From a compiler point of view we don’t have to create new stack frames at all. It could do that but it doesn’t as the compiler knows it’s safe to stay in the same stack frame.

That’s the TCO idea, and it’s implied that C# supports it, i.e. the (C#) compiler. It’s however claimed that C# does NOT support it, but in practice does (this language is strange C# vs CLR VM is strange):


  • We’ve been using C in this post since GCC and Clang both support tail call optimization (TCO).
    For C++, the case holds with Microsoft’s Visual C++ also offering support.
  • Java and Python do not support TCO with the intention of preserving the stack trace for debugging.
  • Some internal Java classes also rely on the number of stack frames. Python’s BDFL, Guido van Rossum, has explicitly stated that no Python implementations should support TCO.
  • Kotlin even comes with a dedicated tailrec keyword which converts recursive functions to iterative ones, since the JVM (Kotlin compiles to JVM bytecode) doesn’t support TCO.
    TCO is part of ECMAScript 6 i.e. the JavaScript specification, however, only Safari’s JavaScriptCore engine supports TCO. **Chrome’s V8 retracted support for TCO.
  • C# does not support TCO, however, the VM it runs within, Common Language Runtime (CLR) supports TCO.
  • Functional languages such as Haskell, F#, Scala and Elixir support TCO.

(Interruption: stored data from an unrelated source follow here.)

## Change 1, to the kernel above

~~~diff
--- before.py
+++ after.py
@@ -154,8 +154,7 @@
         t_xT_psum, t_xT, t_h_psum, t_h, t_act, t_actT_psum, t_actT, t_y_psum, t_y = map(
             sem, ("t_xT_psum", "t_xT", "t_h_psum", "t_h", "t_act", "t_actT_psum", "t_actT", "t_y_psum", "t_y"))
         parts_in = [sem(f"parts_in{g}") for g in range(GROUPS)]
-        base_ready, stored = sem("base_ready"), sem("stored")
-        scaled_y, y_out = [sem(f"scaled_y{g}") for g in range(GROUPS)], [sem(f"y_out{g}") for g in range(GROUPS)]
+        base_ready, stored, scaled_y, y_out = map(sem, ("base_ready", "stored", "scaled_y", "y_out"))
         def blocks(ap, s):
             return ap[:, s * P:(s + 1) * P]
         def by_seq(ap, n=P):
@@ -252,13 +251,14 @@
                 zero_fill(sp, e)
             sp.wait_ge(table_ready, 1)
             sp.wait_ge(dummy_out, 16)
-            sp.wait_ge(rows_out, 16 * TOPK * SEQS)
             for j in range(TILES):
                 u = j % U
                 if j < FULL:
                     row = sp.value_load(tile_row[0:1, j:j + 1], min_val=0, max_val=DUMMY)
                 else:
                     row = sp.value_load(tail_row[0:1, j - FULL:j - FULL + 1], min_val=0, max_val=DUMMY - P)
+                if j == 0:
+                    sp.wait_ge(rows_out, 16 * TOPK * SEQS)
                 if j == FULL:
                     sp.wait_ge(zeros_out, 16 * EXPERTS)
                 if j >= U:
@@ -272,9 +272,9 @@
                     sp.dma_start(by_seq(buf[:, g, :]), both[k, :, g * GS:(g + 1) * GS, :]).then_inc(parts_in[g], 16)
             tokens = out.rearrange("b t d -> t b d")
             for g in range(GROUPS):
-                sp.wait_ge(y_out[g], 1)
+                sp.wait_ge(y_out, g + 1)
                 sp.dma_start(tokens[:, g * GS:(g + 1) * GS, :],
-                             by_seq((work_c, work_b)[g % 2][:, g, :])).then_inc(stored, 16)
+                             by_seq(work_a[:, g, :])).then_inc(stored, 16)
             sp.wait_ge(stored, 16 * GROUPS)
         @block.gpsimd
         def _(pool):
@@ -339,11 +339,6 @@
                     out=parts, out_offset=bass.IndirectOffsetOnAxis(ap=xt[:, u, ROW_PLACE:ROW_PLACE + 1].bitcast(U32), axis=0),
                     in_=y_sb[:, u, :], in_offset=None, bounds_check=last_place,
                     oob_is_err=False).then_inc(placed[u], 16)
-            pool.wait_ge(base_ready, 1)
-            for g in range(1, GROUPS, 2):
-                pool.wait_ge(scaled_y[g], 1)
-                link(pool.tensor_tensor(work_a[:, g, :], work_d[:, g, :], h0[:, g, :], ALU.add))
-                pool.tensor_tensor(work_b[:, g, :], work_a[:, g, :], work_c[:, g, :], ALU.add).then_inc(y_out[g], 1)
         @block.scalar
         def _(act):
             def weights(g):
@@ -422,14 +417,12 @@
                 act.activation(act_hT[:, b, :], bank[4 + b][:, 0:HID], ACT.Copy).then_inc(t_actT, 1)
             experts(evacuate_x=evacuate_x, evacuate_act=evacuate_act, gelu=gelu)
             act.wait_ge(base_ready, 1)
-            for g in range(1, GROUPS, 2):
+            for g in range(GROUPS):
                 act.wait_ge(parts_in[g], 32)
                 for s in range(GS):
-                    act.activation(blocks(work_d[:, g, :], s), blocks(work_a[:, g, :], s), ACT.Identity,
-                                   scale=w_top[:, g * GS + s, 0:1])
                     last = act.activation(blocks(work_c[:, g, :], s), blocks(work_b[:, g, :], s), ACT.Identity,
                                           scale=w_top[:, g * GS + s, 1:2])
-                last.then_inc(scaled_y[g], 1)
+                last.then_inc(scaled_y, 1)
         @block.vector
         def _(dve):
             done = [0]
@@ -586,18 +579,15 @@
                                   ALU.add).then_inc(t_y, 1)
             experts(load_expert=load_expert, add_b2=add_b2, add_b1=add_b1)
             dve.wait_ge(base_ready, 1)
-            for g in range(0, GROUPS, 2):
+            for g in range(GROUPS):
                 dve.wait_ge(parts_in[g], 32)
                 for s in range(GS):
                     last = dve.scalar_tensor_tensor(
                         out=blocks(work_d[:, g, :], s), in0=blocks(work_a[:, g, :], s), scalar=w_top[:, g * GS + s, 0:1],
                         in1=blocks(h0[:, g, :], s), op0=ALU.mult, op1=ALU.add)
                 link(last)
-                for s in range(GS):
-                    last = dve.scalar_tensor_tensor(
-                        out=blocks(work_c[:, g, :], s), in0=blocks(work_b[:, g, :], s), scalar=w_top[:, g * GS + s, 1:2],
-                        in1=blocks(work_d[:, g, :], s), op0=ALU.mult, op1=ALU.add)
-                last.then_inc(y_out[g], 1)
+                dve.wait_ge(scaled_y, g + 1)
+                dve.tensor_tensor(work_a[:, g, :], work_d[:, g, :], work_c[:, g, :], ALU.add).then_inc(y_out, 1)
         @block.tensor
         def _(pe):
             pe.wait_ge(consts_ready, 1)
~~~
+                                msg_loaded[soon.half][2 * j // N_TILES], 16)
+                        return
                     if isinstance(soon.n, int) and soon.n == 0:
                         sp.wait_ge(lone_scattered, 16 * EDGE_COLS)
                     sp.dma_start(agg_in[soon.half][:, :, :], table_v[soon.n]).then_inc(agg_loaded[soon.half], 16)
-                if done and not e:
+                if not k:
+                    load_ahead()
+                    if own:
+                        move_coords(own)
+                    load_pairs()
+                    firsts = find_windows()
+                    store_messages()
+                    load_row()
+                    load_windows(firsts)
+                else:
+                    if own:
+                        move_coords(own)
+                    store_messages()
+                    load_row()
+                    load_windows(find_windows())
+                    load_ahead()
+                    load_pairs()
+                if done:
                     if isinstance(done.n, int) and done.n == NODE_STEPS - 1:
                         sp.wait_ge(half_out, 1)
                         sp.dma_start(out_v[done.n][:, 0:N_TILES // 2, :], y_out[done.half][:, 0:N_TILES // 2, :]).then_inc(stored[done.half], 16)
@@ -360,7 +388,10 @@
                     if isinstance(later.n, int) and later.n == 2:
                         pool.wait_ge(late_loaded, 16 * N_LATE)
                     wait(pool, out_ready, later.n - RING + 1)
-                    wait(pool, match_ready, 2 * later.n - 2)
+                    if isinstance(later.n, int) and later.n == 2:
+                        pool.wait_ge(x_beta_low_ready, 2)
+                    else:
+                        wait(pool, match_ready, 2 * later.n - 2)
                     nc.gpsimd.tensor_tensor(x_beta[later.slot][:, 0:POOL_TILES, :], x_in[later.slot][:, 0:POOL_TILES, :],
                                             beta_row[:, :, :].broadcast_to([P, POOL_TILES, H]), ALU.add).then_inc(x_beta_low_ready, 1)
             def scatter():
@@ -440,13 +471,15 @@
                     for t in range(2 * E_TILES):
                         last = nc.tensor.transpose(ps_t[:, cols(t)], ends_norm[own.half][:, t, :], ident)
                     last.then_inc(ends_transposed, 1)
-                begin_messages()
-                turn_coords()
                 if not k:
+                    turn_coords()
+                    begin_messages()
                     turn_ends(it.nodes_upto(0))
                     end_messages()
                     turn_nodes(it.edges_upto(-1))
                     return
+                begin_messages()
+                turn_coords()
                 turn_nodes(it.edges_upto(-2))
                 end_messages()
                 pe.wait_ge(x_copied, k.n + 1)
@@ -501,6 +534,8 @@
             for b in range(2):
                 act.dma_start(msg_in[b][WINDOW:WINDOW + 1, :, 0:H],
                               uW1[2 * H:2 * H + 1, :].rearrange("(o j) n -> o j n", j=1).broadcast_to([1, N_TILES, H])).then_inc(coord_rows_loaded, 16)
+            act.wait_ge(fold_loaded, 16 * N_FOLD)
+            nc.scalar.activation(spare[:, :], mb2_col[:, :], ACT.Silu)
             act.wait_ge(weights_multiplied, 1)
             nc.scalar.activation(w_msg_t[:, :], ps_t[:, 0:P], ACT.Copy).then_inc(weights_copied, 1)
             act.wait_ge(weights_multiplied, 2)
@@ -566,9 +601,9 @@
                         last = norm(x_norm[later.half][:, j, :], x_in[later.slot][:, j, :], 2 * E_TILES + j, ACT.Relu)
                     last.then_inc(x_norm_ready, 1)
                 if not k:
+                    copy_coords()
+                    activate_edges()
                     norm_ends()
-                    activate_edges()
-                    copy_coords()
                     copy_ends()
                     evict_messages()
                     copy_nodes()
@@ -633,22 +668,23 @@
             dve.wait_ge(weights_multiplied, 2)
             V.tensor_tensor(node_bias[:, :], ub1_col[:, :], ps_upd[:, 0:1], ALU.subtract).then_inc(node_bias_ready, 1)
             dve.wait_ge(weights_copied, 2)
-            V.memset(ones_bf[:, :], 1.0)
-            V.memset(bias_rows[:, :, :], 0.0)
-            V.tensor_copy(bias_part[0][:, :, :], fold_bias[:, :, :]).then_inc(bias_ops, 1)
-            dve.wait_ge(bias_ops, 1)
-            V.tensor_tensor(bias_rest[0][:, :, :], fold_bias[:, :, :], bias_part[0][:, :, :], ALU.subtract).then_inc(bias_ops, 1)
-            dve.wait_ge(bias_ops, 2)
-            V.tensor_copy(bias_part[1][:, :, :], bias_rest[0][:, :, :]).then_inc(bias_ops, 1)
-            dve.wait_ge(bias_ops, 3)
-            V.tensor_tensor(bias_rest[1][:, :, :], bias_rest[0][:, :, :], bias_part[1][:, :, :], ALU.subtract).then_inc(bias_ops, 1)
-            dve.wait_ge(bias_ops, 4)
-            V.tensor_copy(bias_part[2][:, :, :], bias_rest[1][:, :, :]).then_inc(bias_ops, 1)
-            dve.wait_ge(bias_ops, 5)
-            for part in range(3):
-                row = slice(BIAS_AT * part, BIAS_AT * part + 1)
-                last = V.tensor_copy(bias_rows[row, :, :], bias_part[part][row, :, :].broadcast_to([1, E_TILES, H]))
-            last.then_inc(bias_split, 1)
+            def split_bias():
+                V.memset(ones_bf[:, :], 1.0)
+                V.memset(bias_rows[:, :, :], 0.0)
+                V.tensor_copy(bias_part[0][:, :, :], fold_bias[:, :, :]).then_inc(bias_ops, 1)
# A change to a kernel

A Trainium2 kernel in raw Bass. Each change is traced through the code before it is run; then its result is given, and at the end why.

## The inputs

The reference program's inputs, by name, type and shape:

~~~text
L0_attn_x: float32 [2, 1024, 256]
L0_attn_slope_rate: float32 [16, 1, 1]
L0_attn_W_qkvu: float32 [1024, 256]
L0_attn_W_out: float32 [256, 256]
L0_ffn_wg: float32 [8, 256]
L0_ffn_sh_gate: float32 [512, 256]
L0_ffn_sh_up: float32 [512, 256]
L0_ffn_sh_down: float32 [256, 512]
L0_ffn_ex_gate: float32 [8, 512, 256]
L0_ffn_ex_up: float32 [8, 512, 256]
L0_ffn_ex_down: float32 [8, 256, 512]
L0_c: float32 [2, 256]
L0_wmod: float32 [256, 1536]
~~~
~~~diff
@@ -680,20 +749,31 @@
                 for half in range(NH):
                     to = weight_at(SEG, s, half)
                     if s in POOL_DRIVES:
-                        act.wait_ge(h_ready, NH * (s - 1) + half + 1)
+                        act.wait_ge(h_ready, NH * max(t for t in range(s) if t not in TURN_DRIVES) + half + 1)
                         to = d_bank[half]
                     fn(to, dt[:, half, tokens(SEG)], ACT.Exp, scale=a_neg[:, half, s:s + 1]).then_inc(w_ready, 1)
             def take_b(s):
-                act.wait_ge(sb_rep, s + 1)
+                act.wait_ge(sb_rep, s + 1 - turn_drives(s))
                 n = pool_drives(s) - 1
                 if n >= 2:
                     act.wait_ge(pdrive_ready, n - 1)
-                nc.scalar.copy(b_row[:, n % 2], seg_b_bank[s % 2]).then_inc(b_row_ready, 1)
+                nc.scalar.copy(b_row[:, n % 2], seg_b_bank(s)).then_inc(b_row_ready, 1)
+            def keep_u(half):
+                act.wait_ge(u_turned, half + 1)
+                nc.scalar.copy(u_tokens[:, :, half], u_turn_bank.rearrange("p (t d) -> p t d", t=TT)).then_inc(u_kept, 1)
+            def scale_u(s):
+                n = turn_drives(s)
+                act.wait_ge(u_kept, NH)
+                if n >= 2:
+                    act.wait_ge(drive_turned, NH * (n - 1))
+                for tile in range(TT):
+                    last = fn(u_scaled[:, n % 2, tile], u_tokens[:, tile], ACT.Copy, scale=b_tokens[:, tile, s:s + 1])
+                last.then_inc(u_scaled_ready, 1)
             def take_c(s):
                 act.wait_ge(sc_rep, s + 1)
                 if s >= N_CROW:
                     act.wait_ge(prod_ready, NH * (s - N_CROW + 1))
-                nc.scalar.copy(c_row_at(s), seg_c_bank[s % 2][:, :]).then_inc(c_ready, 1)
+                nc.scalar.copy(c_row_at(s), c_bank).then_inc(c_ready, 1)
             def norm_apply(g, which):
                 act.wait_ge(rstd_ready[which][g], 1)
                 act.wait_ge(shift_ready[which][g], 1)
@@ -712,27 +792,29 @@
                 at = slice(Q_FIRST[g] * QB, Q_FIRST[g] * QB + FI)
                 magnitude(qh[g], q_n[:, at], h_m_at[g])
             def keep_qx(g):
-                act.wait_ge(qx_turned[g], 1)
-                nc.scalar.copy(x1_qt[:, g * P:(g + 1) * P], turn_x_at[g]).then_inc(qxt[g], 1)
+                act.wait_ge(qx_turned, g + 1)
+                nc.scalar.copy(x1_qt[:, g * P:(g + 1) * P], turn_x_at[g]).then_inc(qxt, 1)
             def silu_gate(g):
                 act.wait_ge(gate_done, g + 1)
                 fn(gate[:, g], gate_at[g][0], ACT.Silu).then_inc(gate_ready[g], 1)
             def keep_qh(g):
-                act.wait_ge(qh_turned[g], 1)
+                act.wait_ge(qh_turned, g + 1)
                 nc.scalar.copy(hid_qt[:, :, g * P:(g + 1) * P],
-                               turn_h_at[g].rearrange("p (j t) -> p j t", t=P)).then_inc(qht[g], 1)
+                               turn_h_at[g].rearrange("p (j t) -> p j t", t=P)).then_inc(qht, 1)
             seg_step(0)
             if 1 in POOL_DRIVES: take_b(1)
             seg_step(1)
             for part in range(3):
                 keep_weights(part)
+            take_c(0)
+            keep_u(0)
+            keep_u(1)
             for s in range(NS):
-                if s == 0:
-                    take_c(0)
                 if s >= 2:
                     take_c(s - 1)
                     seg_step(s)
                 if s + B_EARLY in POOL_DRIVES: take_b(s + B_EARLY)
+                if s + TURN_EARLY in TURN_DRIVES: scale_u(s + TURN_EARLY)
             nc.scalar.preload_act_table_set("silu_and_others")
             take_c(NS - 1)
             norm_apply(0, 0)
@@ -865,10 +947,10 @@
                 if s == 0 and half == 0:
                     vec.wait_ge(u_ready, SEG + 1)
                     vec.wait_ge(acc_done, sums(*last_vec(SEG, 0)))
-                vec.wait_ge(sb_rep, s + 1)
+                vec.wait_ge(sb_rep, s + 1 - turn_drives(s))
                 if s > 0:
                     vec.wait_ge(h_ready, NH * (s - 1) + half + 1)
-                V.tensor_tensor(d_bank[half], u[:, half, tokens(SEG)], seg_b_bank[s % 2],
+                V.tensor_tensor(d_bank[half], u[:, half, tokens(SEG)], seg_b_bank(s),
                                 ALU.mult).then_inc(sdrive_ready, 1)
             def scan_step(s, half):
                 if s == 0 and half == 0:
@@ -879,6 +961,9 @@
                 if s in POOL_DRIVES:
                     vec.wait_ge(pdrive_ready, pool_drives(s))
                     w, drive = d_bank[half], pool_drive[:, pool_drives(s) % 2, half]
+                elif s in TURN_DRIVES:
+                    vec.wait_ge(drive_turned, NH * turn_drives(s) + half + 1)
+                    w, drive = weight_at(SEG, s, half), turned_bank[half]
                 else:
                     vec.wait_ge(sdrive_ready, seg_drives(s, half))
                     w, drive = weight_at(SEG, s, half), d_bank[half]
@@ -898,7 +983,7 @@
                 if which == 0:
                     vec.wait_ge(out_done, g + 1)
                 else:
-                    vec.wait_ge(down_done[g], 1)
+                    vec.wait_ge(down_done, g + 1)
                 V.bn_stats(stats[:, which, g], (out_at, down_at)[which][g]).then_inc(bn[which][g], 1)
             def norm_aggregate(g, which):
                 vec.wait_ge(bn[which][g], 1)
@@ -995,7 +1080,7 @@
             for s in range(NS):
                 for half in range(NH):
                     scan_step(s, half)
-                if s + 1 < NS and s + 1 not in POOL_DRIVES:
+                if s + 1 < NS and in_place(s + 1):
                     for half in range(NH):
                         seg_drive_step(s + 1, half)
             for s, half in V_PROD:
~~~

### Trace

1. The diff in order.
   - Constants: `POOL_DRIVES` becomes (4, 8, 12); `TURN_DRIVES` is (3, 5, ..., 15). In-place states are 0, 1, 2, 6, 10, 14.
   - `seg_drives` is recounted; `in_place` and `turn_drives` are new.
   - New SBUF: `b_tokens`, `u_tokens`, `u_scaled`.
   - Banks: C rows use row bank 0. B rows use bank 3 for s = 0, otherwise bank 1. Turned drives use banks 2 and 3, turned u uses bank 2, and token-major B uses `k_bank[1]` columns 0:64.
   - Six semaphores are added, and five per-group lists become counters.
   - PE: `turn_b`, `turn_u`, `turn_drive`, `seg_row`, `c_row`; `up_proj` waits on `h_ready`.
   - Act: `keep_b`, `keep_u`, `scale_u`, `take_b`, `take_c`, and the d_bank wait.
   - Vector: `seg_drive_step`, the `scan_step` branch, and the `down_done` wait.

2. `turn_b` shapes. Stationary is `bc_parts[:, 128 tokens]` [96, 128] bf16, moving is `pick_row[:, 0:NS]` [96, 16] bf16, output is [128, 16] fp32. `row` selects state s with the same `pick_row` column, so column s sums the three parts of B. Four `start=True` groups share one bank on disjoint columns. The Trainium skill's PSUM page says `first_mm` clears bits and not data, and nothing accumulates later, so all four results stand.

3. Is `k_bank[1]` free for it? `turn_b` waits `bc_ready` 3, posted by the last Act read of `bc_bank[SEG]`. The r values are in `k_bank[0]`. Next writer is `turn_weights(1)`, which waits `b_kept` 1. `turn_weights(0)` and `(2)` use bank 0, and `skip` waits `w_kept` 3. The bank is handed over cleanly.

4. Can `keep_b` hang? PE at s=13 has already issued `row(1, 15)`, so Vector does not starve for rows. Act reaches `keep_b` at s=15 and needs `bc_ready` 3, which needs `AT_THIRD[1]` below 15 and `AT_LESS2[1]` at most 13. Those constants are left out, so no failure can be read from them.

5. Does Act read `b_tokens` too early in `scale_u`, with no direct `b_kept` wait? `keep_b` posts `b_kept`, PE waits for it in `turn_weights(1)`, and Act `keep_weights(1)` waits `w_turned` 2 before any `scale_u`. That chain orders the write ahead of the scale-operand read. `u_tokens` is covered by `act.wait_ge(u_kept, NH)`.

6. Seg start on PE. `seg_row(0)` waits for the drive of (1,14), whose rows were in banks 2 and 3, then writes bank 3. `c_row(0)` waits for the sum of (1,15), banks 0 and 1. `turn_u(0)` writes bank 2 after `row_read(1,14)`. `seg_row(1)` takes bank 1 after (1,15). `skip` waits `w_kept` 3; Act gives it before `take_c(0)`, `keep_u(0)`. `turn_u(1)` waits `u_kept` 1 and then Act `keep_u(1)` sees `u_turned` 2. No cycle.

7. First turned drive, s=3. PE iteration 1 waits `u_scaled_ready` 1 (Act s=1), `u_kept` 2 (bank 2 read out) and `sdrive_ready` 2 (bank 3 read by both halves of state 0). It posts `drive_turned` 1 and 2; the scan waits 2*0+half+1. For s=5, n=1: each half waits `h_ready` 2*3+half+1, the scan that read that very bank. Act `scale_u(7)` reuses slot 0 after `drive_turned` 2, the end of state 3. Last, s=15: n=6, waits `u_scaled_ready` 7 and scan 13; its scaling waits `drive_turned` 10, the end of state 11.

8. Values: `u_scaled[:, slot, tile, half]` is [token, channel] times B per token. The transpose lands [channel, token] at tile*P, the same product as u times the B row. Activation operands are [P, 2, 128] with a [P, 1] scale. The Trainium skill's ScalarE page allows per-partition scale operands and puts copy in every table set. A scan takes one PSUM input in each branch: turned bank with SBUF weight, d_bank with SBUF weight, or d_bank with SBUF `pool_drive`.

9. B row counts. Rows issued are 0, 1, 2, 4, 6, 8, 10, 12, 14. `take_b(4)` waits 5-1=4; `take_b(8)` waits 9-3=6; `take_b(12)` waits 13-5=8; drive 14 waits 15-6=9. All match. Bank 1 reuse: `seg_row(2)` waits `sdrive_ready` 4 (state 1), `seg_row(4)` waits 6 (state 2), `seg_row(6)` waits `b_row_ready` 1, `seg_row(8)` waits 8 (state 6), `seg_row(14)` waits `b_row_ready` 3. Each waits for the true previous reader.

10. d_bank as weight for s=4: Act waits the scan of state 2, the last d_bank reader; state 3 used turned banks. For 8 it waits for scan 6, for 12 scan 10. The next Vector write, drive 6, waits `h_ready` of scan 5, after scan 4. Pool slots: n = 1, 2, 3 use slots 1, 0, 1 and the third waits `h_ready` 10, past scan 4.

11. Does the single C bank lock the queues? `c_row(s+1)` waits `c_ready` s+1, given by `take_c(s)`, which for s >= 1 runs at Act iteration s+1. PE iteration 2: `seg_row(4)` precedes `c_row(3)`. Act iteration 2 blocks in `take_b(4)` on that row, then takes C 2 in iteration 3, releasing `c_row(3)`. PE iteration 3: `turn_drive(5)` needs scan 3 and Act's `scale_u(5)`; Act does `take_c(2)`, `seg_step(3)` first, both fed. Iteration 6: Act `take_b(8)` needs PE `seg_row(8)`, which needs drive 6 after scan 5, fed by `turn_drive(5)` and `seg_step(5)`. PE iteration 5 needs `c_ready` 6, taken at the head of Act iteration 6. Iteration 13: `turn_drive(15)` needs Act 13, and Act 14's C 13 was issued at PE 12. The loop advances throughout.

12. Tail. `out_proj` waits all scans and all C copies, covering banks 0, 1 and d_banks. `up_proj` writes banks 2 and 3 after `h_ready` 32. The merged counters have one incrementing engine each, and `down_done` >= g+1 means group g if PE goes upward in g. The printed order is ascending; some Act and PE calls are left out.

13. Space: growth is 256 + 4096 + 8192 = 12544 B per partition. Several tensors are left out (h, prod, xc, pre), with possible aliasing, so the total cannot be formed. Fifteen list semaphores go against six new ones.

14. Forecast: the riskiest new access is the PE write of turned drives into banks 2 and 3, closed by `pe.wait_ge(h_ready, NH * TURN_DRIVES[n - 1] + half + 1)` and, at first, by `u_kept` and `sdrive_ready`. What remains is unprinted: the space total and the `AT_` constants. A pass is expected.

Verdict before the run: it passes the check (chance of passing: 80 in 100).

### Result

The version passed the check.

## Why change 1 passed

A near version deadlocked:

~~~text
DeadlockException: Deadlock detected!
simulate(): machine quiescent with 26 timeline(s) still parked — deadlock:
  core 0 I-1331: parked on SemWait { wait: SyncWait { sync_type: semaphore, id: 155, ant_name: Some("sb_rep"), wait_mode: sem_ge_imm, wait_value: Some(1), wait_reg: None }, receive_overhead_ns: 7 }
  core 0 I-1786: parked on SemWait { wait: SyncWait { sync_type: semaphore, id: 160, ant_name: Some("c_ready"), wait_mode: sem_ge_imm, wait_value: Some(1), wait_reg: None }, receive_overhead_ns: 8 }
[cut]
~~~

It appears that support for TCO is more of an ideological choice for language implementers, rather than a technical one. It does manipulate the stack in ways the programmer would not expect and hence makes debugging harder. Refer the documentation of the specific implementation of your favorite language to check if it supports tail call optimization.